Responses of medial rectus motoneurons in monkeys with strabismus

Affiliations

Responses of medial rectus motoneurons in monkeys with strabismus

Anand C Joshi et al. Invest Ophthalmol Vis Sci. .

Abstract

Purpose: Monkeys reared under conditions of alternating monocular occlusion during their first few months of life show large horizontal strabismus, "A" patterns, and dissociated vertical deviation. "A" patterns manifest as an inappropriate horizontal component in the deviated eye during vertical eye movements (cross-axis movement). The objective of this study was to investigate response properties of medial rectus motoneurons (MRMNs) in relation to strabismus properties.

Methods: Burst-tonic activity of 21 MRMNs in the oculomotor nucleus were recorded from two monkeys with exotropia as they performed horizontal and vertical smooth pursuit (0.2 Hz, ±10°) under monocular viewing conditions. Neuronal responses and horizontal component of eye movements were used to identify regression coefficients in a first-order model for each tracking condition.

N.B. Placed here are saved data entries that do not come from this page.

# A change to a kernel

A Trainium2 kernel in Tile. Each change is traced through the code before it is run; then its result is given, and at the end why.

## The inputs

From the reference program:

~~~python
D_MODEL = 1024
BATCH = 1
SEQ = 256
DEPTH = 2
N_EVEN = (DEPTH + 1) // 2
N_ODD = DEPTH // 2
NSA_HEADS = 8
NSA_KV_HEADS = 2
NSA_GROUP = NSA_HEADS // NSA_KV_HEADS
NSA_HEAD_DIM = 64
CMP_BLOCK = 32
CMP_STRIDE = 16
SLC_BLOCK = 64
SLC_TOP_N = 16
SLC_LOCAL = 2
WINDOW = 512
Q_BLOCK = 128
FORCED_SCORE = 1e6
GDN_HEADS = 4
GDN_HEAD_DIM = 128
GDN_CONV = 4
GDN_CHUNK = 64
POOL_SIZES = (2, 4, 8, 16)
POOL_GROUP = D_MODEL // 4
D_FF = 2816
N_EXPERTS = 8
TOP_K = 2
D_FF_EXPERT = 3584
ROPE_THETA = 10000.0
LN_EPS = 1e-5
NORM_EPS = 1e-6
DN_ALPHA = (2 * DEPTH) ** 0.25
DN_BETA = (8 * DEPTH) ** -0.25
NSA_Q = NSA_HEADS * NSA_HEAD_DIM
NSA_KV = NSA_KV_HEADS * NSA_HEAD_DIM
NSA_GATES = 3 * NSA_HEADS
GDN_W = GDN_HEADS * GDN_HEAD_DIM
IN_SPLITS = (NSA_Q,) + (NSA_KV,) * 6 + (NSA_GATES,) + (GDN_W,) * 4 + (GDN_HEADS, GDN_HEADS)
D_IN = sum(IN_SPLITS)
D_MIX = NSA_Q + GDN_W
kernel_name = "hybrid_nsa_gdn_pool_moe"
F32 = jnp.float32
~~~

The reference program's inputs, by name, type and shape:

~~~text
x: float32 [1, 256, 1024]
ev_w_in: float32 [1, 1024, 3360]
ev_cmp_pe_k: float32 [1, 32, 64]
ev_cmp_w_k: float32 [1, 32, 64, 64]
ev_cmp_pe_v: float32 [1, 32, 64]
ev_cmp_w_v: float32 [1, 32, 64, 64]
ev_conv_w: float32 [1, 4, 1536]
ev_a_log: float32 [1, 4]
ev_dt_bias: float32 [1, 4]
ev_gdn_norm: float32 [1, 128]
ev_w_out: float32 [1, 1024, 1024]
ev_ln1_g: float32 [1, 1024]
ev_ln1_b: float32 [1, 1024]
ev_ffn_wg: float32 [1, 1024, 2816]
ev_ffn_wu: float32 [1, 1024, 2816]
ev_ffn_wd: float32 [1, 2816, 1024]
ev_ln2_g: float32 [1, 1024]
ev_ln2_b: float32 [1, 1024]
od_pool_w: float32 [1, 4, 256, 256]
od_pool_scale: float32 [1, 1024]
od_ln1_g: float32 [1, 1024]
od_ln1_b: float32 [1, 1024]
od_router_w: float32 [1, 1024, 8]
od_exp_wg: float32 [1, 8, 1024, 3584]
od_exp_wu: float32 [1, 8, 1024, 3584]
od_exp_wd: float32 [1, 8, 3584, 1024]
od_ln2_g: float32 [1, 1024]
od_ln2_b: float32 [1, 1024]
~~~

Results: Comparison of position, velocity, and constant parameter coefficients, estimated from horizontal tracking data with either eye viewing, showed no significant differences (P > 0.07), indicating that neuronal activity could account for the horizontal misalignment. Comparison of the position, velocity, and constant parameter coefficients estimated from horizontal tracking and the cross-axis condition showed no significant differences (P > 0.07), suggesting that motoneuron activity could account for most of the inappropriate horizontal cross-axis movement observed in the covered eye during vertical smooth pursuit.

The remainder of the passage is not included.